__Task brief__:
Some entries follow. Reproduce exactly the lines starting at the one with "Pool to VectorE." and stopping after the one with "the broadcast multiply.".

##### Available records #####

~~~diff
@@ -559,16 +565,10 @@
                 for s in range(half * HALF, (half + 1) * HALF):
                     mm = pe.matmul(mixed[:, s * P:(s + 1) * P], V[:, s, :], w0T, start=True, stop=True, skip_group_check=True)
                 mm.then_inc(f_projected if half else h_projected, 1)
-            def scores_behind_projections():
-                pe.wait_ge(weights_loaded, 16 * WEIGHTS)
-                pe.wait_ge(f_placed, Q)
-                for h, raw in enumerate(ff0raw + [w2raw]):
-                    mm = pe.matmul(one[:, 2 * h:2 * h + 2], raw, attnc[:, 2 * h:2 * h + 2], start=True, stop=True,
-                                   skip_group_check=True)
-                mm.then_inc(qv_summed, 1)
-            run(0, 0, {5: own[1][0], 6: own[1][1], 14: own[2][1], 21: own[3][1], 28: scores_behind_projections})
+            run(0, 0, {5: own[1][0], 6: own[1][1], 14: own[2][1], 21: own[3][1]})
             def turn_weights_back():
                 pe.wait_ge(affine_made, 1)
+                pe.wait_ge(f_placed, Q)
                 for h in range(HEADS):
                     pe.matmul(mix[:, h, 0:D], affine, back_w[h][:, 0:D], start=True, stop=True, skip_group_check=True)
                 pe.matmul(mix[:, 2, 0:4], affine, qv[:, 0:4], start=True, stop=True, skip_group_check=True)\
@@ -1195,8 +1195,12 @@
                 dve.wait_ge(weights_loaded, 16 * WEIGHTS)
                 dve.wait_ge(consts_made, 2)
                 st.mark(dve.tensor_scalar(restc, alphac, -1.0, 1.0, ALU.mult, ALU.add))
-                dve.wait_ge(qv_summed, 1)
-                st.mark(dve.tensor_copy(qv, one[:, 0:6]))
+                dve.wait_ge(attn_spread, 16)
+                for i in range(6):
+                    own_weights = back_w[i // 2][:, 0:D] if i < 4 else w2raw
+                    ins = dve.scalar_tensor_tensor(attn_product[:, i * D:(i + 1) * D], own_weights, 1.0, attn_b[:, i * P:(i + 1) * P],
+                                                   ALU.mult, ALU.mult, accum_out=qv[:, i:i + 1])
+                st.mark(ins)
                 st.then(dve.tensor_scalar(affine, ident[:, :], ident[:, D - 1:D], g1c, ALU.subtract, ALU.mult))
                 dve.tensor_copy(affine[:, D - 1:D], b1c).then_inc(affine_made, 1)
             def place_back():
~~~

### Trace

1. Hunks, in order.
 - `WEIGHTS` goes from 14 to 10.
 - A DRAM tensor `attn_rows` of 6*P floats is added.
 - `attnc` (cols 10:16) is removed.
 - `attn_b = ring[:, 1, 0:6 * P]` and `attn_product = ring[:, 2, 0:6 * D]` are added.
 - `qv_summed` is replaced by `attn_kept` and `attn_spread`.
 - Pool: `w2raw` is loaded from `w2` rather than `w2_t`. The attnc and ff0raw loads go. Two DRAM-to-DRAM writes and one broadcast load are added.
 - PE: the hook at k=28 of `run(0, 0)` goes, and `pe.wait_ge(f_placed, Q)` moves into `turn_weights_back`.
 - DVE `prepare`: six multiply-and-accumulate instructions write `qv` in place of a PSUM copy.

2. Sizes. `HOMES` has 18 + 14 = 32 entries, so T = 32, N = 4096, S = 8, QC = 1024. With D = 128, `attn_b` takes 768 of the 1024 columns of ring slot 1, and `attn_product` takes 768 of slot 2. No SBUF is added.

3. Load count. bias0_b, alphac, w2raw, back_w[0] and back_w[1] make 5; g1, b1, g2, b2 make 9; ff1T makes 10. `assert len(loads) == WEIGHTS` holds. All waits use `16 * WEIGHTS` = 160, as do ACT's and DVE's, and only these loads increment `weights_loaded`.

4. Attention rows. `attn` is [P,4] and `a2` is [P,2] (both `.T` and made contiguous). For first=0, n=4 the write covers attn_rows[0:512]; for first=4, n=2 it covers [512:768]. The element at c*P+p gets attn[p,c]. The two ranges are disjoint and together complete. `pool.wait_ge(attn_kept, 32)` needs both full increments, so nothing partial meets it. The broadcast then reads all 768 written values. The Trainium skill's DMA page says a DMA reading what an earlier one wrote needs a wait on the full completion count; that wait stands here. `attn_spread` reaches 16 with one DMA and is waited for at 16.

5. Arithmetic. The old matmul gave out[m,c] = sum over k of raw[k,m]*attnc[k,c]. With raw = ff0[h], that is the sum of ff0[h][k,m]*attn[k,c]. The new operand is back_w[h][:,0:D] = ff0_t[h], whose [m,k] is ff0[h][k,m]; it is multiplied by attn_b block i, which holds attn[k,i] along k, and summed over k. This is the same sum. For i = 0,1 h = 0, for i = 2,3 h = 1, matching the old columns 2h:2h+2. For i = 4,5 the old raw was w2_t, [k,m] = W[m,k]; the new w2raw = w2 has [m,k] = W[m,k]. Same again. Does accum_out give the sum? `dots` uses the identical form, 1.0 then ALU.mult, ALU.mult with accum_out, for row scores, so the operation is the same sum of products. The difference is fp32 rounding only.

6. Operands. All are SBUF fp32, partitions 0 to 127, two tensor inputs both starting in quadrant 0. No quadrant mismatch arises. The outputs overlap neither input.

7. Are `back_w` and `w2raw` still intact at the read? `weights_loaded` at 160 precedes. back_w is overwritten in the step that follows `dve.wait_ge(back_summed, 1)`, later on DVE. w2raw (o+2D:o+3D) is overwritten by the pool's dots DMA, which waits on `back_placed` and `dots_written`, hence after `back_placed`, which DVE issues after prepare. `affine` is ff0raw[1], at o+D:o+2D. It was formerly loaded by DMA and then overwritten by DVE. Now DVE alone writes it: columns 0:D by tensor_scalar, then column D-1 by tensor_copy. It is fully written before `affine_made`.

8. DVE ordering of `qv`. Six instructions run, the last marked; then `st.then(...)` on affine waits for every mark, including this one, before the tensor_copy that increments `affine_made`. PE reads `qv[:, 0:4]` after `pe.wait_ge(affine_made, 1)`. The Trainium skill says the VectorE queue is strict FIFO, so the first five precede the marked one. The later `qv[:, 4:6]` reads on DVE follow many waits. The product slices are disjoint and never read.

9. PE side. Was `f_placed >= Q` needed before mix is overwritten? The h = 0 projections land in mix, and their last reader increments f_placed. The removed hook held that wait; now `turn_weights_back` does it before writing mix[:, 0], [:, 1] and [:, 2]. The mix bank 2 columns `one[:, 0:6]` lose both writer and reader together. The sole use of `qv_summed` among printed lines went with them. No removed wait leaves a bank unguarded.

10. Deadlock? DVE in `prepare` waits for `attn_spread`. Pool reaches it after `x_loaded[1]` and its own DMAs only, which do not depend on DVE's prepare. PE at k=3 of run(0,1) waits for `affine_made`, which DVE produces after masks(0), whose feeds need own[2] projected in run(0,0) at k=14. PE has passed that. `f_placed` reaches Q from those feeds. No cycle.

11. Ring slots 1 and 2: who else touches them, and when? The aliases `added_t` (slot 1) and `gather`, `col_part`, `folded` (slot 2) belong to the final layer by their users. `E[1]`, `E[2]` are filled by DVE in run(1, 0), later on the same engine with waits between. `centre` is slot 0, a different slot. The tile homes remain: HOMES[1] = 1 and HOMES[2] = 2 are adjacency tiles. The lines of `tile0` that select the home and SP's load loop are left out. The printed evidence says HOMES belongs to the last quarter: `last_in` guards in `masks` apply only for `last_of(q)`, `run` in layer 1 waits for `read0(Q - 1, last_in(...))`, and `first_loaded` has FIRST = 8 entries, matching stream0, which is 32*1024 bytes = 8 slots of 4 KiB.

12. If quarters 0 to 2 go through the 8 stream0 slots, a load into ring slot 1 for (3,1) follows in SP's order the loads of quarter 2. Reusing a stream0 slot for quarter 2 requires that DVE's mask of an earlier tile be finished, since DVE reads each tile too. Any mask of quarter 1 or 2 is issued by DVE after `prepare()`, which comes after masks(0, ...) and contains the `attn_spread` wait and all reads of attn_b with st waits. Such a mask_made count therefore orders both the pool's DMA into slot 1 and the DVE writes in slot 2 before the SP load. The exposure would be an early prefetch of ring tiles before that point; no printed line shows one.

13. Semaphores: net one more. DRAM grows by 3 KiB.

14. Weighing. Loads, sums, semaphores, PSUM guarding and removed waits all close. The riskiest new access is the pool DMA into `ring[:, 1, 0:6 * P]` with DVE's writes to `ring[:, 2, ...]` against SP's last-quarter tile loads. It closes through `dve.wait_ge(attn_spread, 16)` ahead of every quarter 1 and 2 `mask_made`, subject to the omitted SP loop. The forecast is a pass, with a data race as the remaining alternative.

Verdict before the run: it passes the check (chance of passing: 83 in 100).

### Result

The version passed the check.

#####
##### Available records #####

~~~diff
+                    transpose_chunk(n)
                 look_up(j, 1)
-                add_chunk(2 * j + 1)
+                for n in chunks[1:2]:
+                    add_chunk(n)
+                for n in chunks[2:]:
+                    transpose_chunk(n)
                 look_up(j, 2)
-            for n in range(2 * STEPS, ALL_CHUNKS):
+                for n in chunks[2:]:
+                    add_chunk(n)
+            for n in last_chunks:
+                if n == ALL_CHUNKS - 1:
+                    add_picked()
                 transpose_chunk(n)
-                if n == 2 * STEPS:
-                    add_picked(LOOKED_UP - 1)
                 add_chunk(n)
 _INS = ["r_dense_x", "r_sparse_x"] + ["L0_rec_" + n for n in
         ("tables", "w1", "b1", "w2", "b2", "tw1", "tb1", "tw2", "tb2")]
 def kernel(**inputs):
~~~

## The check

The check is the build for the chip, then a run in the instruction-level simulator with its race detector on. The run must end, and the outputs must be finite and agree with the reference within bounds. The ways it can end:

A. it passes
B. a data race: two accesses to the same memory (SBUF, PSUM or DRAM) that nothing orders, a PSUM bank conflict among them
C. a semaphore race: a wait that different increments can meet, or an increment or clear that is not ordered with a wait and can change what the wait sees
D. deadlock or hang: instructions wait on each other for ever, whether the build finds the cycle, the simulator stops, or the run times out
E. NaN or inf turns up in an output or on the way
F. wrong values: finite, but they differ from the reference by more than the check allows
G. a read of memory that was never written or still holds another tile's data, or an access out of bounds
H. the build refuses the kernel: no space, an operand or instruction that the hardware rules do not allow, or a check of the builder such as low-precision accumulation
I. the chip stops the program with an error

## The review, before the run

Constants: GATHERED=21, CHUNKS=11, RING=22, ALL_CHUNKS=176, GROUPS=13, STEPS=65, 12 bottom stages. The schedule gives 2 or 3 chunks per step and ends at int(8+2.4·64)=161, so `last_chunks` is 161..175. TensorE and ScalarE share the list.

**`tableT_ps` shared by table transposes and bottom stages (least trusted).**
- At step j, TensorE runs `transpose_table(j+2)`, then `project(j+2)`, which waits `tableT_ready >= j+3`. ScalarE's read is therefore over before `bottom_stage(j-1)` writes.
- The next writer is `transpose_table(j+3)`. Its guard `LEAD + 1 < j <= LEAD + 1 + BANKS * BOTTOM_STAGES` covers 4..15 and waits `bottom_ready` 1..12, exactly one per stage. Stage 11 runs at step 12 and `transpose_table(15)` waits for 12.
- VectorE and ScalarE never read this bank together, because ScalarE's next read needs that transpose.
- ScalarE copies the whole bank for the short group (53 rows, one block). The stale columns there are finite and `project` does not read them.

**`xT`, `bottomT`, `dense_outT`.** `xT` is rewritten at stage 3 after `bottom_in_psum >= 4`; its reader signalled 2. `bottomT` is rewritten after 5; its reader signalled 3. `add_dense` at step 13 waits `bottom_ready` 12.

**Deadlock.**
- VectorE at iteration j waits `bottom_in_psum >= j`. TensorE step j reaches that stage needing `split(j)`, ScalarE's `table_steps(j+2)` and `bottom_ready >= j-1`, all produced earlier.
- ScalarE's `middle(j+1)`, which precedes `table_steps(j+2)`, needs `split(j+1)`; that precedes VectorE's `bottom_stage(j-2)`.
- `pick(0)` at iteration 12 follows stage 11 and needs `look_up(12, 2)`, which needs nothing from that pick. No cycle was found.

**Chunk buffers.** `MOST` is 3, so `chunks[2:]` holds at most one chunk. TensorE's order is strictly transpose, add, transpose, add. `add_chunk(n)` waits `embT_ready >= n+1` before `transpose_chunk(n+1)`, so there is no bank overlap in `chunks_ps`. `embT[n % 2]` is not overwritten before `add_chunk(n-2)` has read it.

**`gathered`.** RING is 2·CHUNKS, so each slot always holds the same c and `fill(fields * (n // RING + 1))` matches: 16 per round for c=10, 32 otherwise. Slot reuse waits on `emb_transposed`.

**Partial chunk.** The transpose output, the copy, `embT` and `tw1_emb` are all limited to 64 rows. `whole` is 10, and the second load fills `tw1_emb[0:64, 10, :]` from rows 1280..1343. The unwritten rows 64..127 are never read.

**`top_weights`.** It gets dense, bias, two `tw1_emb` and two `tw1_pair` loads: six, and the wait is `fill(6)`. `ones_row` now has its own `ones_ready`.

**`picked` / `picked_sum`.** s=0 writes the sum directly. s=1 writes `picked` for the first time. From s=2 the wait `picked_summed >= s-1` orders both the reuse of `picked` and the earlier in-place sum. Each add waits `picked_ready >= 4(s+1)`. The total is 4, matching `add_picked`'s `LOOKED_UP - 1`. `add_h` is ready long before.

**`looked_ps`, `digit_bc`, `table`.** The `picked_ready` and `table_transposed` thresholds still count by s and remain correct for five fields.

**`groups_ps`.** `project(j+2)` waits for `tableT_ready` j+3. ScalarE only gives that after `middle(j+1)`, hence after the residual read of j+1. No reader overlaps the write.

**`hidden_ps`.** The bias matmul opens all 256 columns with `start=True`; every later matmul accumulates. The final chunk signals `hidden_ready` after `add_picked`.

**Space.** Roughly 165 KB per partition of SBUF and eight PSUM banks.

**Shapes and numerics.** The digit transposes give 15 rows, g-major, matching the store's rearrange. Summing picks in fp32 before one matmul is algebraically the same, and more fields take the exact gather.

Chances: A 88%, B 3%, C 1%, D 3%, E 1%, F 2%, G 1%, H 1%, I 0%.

#####
##### Available records #####

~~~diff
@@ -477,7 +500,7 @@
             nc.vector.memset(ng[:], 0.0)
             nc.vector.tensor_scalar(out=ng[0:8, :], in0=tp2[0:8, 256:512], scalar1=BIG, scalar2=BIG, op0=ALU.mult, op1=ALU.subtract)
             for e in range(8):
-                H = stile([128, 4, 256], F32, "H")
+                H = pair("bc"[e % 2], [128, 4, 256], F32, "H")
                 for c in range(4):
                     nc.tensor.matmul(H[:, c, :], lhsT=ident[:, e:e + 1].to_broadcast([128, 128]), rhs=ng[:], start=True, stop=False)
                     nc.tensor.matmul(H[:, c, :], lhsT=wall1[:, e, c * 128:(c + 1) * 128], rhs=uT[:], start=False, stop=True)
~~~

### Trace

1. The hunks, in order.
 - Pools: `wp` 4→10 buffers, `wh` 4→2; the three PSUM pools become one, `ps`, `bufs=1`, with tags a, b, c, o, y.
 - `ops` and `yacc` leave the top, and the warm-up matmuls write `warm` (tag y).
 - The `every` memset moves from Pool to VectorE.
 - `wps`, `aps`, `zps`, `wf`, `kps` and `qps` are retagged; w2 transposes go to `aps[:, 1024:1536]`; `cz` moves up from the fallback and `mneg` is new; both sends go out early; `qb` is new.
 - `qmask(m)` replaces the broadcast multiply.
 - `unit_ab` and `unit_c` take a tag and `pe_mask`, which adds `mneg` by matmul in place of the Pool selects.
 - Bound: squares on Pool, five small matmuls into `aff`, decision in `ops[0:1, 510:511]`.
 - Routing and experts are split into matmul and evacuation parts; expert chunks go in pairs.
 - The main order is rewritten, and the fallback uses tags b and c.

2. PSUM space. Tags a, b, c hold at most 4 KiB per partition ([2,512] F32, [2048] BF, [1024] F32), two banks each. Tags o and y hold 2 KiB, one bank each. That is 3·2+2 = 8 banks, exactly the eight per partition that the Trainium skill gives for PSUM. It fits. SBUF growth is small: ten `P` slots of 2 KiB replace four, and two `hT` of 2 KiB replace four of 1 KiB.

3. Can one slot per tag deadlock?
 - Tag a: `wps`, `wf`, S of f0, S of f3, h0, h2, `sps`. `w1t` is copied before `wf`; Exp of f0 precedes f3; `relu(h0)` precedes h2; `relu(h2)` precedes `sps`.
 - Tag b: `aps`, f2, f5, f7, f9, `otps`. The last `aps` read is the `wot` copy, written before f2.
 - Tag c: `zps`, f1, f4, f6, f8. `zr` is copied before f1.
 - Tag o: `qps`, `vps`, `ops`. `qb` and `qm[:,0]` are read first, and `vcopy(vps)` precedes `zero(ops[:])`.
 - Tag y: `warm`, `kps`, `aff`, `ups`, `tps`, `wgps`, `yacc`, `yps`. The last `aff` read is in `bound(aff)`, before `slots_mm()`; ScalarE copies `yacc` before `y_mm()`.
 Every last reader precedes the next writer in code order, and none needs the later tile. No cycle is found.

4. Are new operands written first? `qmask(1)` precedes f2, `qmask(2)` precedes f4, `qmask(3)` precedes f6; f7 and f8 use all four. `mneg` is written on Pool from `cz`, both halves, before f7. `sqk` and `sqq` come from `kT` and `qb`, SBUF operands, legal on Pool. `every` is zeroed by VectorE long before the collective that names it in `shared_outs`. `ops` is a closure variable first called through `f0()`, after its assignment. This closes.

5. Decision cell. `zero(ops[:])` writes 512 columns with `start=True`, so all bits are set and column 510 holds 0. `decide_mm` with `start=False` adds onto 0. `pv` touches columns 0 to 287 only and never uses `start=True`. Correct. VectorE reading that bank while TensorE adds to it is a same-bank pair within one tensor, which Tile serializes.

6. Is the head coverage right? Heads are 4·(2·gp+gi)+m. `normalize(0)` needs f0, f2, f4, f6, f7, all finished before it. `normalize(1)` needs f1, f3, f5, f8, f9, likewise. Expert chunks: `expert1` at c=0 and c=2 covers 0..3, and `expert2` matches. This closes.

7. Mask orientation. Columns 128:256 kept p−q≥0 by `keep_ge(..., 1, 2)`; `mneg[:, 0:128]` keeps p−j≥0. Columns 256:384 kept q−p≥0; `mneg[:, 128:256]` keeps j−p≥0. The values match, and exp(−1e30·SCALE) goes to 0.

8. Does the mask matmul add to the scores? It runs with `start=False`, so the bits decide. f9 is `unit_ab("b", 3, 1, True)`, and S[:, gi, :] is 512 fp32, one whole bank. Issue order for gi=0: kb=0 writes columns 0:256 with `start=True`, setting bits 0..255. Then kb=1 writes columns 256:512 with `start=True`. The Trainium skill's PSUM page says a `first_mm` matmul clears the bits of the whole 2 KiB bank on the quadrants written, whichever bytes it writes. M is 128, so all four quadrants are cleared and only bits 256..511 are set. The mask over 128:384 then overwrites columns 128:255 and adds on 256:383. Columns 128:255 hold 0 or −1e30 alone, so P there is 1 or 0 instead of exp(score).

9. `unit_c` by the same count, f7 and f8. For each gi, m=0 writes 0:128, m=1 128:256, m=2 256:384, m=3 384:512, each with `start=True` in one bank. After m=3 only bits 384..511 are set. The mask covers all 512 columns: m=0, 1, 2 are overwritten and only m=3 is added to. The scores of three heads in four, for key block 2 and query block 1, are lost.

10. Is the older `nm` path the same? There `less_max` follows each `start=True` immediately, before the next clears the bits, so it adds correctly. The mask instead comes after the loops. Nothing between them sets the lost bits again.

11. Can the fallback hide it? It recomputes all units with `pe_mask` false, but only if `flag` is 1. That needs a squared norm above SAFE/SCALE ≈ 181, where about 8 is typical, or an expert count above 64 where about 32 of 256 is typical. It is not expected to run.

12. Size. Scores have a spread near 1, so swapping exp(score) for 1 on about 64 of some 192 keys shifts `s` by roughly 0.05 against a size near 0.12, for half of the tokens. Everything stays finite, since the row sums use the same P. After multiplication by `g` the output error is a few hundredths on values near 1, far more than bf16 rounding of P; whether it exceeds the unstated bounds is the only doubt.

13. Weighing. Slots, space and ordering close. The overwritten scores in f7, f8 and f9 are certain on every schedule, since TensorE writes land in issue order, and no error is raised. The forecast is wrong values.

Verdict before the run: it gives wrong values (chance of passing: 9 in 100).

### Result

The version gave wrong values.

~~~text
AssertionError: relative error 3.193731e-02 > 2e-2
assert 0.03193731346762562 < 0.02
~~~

#####

__Response__:
 - The `every` memset moves from Pool to VectorE.
 - `wps`, `aps`, `zps`, `wf`, `kps` and `qps` are retagged; w2 transposes go to `aps[:, 1024:1536]`; `cz` moves up from the fallback and `mneg` is new; both sends go out early; `qb` is new.
 - `qmask(m)` replaces the broadcast multiply.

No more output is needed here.